The exchange is open for any Georgian to browse through, but the plans are designed for those outside of employer-based insurance, Medicare or Medicaid.

Tax credits are available for anyone whose income is between 1 and 4 times the federal poverty level and if the amount of the insurance premium exceeds 9.5 percent of their income. Insurance policy amounts vary according to various factors, including age and size of household.
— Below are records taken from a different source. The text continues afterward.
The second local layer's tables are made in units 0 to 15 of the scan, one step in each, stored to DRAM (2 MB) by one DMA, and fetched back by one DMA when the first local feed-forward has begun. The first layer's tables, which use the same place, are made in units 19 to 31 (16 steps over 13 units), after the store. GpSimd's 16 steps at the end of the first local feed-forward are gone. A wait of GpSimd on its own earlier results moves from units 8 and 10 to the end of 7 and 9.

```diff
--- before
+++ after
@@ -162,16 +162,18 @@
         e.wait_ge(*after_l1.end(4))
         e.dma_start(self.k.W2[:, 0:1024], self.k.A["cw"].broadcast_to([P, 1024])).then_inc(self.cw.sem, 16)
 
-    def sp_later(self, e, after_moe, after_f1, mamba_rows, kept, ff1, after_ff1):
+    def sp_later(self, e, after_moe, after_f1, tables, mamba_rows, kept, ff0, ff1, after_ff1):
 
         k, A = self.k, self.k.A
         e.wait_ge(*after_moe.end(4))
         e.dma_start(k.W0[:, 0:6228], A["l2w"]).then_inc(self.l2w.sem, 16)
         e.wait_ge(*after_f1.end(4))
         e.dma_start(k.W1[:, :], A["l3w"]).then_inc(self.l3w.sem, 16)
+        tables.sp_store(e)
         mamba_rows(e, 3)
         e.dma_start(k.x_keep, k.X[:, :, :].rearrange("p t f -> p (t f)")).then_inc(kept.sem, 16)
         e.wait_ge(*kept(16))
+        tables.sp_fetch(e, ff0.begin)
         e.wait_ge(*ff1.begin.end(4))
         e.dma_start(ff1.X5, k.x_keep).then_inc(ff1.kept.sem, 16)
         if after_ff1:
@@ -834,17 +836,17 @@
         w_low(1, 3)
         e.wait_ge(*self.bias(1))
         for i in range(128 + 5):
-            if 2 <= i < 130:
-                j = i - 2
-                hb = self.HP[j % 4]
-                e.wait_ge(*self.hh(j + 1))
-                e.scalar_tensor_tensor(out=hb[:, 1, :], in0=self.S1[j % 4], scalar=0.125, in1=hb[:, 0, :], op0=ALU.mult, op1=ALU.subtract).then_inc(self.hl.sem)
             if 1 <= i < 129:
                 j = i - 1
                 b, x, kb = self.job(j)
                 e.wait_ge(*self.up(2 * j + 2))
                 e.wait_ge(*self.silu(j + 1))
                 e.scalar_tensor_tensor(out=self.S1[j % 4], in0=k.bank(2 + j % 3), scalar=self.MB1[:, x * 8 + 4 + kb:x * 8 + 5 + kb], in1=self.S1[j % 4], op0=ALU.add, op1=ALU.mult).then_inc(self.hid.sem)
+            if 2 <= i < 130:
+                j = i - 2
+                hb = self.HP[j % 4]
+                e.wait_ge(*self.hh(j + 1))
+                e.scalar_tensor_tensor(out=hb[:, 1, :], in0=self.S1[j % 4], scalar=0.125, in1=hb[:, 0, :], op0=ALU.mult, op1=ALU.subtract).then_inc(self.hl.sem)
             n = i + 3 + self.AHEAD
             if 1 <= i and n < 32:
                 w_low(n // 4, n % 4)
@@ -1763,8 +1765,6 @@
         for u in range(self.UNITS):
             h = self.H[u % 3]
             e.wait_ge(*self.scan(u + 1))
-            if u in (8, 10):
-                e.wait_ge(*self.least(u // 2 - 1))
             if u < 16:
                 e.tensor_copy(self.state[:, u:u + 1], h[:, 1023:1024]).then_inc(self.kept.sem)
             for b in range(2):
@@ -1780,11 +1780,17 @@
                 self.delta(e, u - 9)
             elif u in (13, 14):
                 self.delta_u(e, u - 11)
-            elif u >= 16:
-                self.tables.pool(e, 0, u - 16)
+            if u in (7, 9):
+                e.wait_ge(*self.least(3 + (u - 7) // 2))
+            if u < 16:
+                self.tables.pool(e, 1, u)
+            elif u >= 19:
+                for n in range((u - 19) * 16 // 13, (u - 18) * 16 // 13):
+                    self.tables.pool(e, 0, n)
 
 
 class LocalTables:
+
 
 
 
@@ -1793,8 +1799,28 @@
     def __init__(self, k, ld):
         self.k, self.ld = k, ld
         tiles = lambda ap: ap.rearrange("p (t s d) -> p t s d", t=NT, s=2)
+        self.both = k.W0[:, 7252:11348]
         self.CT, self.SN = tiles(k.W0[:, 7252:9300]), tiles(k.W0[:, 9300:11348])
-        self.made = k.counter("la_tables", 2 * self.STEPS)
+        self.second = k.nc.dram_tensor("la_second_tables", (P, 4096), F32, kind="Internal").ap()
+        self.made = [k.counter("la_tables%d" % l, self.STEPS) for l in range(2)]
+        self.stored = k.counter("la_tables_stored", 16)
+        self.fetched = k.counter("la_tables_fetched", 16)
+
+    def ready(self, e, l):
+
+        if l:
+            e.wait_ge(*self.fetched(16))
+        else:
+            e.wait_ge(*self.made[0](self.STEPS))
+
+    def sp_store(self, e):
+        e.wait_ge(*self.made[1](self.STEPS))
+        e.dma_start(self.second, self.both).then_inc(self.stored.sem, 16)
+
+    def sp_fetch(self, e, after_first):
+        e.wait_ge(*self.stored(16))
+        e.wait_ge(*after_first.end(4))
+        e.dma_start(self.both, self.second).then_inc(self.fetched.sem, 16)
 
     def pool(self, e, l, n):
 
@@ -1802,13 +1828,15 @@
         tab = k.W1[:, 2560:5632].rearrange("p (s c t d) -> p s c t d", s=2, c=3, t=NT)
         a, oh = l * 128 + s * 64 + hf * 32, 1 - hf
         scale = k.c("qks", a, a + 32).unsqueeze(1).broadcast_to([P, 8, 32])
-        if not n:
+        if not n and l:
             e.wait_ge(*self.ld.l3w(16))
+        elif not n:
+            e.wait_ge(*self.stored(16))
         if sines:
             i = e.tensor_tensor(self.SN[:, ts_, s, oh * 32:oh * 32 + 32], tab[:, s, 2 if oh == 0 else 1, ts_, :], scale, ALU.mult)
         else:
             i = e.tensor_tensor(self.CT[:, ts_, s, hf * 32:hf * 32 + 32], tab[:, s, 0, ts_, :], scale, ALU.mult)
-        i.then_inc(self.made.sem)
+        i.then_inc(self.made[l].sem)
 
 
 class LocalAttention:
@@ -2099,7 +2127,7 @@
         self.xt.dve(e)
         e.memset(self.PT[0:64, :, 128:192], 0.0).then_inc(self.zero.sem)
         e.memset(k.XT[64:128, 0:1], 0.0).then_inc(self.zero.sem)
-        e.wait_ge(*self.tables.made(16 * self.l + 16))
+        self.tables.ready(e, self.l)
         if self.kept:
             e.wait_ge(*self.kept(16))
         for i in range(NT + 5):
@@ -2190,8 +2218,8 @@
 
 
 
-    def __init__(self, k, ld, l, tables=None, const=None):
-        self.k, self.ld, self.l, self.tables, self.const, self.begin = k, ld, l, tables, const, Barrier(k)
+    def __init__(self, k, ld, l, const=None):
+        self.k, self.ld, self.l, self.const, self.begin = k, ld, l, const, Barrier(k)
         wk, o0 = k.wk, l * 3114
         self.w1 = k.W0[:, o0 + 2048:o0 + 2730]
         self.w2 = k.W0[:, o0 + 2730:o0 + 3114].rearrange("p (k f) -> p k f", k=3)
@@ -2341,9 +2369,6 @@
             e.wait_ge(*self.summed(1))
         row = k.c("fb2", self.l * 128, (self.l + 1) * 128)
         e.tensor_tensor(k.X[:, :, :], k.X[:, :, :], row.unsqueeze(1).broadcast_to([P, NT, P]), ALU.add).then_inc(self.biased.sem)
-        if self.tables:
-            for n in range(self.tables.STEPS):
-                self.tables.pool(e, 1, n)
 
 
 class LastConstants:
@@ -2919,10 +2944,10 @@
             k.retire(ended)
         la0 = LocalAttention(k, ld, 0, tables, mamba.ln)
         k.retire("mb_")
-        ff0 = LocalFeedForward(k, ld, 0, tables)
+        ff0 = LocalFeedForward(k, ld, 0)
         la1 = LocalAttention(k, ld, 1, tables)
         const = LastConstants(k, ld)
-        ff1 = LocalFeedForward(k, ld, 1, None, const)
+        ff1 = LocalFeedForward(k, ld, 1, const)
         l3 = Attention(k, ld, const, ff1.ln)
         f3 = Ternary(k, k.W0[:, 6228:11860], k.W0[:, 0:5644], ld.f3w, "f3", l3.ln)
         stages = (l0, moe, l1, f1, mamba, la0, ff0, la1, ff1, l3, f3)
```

“As far as our organization preparing for this,” Collins said, “we’ve really been looking at ... ways we can provide care in a more efficient manner, that we can focus around those preventive activities that people need.”

Dr. David Westfall, District 2 public health director, said that when health care reform is viewed through the lens of public health, “anything that improves access to basic, affordable quality health care for more people will translate into better health for the public.

“To the extent that the law is able to accomplish some of that ... it should improve the health of the public,” he said.

“One of the things that the law does is it focuses more on prevention and more on increasing resources for the broader public health discipline across the country.”

As a state employee, he added, he can’t take any position on “any of the warring political agendas that (the law) is being held hostage to.”

Funding for the Affordable Care Act is being debated as part of a federal budget bill in Congress, with the fiscal year starting Oct. 1.

The Republican-led House passed a bill last week that provides funding but strips the health care reform law. The bill moves to the Senate, where Democrats are the majority.